L’ho chiesto a Maurizio Biggi, mio amico ed ex arbitro di basket di Serie A. – Antonio Corsa.
Questa è sempre stata una delle domande più ricorrenti che molti mi hanno fatto a riguardo dell’utilizzo della tecnologia nelle partite che arbitravo, probabilmente perché gli attenti osservatori si sono accorti che alcuni meccanismi oliati e consueti venivano messi in discussione da quel monitor appoggiato al tavolo degli ufficiali di campo.
Fino a qualche anno fa, nel basket, l’Instant Replay System veniva utilizzato solo per situazioni oggettive e molto basiche, che non influivano in nessun modo nelle dinamiche della gara e venivano viste in molti casi come un valido aiuto in quelle situazioni “grigie” che capitano in una gara e che puoi dirimere solo con il contributo video.
Problemi col cronometro, tiri da due o tre punti, responsabile della palla fuori negli ultimi due minuti o tiro effettuato all’interno dei tempi erano situazioni che non comportavano problemi all’interno della squadra arbitrale e sono state assimilate senza difficoltà da tutto l’ambiente; i grattacapi sono iniziati quando è stata introdotta la casistica relativa ai contatti (i falli) e alla possibilità di modificare una decisione presa da un arbitro in campo, aumentando la sanzione o depenalizzandola dopo averla monitorata con la tecnologia.
Principalmente, perché ogni arbitro di qualsiasi sport quando fischia è convinto al 100% della bontà della sua decisione e mal tollera chi la mette in discussione, figuratevi se a contraddirla è un collega: nascono potenziali piccole guerre di potere e posizione che sono inevitabili e fanno parte del sistema, ma che portano poi a delle conseguenze nel proseguo della gara perché il rischio di condizionare l’arbitro con meno personalità o esperienza è altissimo.
Per ovviare a questo rischio, si dovrebbe vedere la tecnologia come un alleato degli arbitri e non come un nemico. Chi la utilizza, dovrebbe ridurre il più possibile il margine d’errore, da sempre l’obiettivo, mantenendo quando possibile la centralità degli arbitri in campo e una serena accettazione della eventuale correzione.
Una decisione corretta e credibile in presa diretta deve rimanere la prima prerogativa di ogni arbitro e nessuna telecamera dovrà mai far cambiare il loro modo di arbitrare, ma ignorarne la presenza, nel 2021, non è accettabile e comportamenti e modalità rodate da anni devono essere adattate allo strumento tecnologico quando l’arbitro ha necessità di essere aiutato perché la sua unica visione dell’azione non gli ha permesso di prendere la decisione corretta.

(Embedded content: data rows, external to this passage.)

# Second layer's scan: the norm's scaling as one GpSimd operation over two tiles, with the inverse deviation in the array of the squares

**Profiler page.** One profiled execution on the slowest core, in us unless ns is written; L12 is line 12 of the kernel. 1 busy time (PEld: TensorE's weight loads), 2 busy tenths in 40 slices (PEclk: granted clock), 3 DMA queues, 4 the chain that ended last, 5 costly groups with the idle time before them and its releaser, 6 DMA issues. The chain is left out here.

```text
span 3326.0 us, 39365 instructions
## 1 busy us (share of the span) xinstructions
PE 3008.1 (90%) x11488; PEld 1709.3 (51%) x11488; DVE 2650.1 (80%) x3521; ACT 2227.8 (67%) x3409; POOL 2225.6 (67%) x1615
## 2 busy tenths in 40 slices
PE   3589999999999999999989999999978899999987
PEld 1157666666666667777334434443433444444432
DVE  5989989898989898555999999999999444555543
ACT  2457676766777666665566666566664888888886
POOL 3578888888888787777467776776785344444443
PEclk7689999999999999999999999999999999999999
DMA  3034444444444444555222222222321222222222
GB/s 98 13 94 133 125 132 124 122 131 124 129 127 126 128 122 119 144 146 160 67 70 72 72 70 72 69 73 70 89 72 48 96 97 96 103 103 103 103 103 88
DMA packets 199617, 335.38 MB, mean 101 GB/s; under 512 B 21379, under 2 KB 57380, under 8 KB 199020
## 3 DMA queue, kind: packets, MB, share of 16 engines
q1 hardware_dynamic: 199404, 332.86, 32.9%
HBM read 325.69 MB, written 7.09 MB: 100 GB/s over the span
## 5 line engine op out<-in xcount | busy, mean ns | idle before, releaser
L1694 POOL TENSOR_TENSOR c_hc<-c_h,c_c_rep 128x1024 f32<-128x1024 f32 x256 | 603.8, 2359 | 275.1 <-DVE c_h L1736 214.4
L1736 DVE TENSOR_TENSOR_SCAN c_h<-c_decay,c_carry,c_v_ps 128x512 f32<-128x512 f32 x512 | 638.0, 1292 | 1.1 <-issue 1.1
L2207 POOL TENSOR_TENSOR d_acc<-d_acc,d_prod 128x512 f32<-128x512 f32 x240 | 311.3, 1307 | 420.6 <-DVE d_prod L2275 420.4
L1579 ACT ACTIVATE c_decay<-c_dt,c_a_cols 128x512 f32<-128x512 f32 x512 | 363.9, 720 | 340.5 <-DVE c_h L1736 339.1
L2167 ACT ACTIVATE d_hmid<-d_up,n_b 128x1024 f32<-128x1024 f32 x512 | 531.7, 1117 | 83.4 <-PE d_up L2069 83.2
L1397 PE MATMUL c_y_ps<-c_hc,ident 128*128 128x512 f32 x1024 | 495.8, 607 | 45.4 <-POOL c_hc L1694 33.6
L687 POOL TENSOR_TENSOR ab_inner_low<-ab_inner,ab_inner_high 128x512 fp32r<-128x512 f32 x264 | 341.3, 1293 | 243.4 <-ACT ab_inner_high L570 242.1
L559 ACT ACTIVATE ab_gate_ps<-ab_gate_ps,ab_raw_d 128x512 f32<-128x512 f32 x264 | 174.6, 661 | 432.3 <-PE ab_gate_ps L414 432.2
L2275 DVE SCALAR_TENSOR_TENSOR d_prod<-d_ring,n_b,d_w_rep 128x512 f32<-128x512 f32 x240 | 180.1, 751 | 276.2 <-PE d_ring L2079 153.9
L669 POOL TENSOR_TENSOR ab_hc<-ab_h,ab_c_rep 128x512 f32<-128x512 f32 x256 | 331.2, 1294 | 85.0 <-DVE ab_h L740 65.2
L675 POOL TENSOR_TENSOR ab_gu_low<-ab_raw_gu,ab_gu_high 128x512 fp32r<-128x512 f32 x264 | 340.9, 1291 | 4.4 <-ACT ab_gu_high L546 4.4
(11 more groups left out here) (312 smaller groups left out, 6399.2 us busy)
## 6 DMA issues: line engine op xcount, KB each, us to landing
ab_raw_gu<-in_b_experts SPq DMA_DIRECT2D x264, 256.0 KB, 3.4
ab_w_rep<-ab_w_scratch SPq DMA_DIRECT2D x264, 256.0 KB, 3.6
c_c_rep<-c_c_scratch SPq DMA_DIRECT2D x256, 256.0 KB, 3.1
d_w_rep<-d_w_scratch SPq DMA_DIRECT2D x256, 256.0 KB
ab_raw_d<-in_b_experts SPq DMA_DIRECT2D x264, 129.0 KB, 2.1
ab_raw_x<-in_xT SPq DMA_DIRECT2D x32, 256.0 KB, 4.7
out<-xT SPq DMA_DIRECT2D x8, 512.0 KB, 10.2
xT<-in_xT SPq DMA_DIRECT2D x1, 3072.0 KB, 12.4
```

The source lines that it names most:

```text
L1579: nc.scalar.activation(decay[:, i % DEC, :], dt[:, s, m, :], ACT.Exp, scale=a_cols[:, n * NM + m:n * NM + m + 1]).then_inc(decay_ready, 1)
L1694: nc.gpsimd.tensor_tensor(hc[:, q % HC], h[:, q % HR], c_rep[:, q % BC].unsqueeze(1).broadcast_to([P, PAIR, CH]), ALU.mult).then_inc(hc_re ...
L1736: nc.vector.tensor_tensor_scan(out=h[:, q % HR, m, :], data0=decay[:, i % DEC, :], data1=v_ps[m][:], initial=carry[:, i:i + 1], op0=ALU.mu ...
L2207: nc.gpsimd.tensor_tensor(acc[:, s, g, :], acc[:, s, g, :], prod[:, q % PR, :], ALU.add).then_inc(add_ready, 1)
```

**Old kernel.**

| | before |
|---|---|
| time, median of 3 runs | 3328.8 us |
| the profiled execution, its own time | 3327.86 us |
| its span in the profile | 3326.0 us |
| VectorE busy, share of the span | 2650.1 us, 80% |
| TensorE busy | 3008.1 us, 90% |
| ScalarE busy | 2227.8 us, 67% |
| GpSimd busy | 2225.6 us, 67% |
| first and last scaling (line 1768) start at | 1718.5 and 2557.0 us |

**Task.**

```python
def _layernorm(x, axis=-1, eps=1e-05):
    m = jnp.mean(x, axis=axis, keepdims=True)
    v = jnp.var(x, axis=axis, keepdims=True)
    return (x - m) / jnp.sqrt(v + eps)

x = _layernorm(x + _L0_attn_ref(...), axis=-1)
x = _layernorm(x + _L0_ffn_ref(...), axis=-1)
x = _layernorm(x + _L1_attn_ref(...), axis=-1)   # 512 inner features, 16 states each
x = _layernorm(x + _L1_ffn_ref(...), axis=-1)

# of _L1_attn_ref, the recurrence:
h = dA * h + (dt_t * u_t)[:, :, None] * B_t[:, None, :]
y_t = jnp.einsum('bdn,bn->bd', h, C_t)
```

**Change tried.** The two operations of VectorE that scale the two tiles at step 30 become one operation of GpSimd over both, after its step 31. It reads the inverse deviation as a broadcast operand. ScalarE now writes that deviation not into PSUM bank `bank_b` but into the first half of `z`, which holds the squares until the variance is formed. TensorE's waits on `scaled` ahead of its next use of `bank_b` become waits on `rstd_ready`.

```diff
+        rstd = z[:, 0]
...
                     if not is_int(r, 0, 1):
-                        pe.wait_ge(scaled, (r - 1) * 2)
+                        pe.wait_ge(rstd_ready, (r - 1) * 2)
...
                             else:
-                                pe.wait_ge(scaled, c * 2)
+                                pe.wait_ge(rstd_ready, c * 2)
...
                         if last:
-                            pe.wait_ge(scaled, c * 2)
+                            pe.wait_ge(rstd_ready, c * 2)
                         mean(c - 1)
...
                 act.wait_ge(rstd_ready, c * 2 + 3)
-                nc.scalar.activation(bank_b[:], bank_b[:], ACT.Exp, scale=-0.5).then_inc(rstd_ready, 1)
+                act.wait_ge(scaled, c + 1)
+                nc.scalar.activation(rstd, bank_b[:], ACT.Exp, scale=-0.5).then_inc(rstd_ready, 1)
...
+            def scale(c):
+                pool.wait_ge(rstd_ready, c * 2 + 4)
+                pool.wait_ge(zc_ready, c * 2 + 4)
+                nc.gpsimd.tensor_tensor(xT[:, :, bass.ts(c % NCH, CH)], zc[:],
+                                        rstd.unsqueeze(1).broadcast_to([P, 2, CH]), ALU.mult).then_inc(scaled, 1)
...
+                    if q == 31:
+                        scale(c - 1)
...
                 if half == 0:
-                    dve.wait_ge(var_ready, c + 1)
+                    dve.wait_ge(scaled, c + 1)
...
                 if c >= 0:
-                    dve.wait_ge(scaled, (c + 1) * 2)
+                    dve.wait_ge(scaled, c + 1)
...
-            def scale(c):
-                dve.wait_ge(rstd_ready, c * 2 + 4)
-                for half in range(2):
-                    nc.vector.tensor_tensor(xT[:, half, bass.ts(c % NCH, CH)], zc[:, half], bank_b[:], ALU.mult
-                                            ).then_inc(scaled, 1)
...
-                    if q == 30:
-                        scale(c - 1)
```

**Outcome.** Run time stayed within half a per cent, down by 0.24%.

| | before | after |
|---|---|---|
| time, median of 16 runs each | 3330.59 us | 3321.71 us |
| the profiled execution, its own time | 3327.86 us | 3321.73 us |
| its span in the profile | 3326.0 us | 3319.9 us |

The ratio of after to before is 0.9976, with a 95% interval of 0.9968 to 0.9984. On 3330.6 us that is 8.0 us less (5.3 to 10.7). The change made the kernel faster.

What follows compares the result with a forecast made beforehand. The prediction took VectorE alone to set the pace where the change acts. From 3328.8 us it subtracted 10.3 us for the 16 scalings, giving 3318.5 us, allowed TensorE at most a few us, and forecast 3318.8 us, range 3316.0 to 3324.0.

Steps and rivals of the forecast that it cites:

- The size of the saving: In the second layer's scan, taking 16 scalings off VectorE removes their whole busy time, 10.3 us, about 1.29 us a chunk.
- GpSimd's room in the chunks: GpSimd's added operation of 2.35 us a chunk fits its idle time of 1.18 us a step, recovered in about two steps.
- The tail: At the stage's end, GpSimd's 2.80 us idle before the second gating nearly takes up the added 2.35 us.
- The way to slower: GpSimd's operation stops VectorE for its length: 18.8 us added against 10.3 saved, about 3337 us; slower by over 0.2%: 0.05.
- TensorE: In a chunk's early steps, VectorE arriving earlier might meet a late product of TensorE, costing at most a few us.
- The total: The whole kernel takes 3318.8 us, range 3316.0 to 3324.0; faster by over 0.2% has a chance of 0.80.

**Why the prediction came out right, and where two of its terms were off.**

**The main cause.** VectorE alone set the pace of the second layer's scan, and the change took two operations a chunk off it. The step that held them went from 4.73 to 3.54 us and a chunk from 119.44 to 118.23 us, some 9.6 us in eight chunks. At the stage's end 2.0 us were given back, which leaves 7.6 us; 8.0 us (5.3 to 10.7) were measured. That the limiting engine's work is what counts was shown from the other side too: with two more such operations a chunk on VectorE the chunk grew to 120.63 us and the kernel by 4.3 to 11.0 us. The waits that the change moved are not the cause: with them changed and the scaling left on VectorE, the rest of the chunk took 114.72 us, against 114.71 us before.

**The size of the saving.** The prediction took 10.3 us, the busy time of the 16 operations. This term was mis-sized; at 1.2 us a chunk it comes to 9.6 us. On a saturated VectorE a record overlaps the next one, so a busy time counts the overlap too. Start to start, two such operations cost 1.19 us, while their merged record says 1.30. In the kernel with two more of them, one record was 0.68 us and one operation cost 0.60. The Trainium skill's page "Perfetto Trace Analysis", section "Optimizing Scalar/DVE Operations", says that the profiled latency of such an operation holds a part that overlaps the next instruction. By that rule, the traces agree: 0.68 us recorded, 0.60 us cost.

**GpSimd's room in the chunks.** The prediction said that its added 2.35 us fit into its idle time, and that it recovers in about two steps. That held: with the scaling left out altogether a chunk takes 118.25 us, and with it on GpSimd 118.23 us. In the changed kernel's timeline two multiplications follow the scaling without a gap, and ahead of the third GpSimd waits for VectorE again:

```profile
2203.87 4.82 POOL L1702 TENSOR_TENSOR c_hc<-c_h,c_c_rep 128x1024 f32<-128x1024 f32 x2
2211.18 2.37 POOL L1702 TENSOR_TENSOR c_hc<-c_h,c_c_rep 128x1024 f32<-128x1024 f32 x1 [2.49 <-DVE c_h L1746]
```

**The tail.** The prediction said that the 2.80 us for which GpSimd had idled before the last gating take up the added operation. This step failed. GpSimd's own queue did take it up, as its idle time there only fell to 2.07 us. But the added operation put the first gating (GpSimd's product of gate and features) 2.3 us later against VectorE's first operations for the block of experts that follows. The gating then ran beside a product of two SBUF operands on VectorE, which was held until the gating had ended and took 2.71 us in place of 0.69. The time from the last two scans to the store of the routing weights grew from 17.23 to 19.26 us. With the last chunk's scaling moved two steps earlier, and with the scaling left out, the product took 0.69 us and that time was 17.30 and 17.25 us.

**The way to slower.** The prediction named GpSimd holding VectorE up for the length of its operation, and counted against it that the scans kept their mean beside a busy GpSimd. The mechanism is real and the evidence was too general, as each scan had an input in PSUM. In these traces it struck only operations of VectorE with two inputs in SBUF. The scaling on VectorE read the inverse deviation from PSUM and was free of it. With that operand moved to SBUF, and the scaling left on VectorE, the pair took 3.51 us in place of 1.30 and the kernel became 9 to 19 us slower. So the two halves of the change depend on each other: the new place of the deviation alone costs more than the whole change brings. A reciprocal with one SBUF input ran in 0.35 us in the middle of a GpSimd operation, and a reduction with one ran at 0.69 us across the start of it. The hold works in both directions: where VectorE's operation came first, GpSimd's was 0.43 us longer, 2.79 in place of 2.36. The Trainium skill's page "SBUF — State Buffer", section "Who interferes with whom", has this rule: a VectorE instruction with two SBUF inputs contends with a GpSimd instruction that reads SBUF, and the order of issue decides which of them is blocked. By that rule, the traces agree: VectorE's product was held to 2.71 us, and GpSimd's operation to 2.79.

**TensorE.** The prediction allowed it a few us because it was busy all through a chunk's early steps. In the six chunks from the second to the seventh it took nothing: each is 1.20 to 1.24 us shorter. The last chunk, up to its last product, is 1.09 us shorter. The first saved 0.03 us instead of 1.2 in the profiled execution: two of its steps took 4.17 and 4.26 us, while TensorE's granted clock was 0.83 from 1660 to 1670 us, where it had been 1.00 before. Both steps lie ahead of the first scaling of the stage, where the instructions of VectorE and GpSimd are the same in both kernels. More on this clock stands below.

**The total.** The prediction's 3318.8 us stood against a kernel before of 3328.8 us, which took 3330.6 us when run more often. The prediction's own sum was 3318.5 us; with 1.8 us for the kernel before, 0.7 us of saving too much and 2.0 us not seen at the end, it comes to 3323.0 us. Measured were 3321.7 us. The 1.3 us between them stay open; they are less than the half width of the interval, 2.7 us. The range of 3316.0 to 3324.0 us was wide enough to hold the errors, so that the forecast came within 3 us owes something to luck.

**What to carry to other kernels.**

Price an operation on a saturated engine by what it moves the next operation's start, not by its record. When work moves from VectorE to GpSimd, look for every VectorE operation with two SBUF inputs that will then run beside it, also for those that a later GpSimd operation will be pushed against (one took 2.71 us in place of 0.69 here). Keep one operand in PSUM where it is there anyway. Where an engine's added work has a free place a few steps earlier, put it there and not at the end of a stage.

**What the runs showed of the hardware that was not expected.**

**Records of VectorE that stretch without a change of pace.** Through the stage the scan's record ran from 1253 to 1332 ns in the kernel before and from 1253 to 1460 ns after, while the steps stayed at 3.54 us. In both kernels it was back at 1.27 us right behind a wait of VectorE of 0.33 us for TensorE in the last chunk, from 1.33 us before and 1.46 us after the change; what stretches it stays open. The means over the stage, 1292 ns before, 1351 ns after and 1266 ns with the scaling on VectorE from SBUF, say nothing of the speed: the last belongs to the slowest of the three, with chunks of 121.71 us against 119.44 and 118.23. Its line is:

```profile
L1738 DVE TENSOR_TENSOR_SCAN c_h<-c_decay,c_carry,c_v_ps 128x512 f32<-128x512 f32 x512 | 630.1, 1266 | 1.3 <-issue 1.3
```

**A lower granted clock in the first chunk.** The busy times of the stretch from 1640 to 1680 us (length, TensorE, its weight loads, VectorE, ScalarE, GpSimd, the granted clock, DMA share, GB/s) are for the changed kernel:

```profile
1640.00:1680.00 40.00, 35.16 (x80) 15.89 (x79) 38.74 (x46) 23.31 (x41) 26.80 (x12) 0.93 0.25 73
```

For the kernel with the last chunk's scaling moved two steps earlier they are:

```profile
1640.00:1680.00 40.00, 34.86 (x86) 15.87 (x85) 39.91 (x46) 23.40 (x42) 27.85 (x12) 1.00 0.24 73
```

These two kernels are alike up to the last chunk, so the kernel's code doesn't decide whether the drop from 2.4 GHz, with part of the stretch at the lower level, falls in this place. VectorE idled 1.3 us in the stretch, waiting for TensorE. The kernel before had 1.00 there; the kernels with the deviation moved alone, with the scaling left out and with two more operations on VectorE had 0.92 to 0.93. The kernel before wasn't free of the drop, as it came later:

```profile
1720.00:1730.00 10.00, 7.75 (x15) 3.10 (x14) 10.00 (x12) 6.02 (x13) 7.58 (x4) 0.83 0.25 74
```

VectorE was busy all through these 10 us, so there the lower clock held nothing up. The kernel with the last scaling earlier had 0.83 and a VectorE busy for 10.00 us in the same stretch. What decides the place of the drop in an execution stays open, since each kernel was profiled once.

Dalla mia esperienza cestistica, penso che un corretto uso dei gesti in campo aiuterebbe in maniera significativa il lavoro di squadra, evitando conflitti nelle decisioni che come visto prima potrebbero portare tensioni nelle squadre arbitrali e agevolerebbe il compito a chi ha la corresponsabilità di processare l’episodio con la tecnologia; se un arbitro di basket valuta una situazione non sanzionabile, deve limitarsi a non fischiare ed evitare segnali non convenzionali, perché con il campo ristretto e zone di competenza molto labili il rischio di un fischio (diverso) di un collega è altissimo con conseguente perdita di credibilità in caso di gesti inopportuni e conflittuali.
Allo stesso modo, un arbitro di calcio deve farsi aiutare nelle situazioni dubbie evitando segnali fatti per rassicurare tutti i contendenti, ma frutto di una sola visuale che spesso non è sempre la migliore, favorendo così l’aiuto del collega nella VAR Room che interviene solo se l’errore è grave ed evidente e può avvalersi di 24 telecamere che spesso supportano la decisione del campo ma, in caso contrario, non mandano un messaggio distorto e palesemente conflittuale che diventa poi nutrimento per denigrare gli arbitri o recriminare (vedi dichiarazioni di Inzaghi che è proprio partendo dalla gestualità dell’arbitro che si è lamentato dello “scavalcamento” del VAR).
Rispondendo alla domanda iniziale, dico perciò che sì, la tecnologia ha cambiato l’arbitraggio, ma in meglio, sempre che noi arbitri abbiamo la capacità di vederla come un alleato che serva a tutelare la cosa più importante di tutto, ovvero la regolarità della gara. e che sia il più coerente ed uniforme possibile, nonostante la soggettività nelle interpretazioni sia e resti il bello e il brutto dell’arbitraggio e non sarà mai sostituita da nessuna macchina.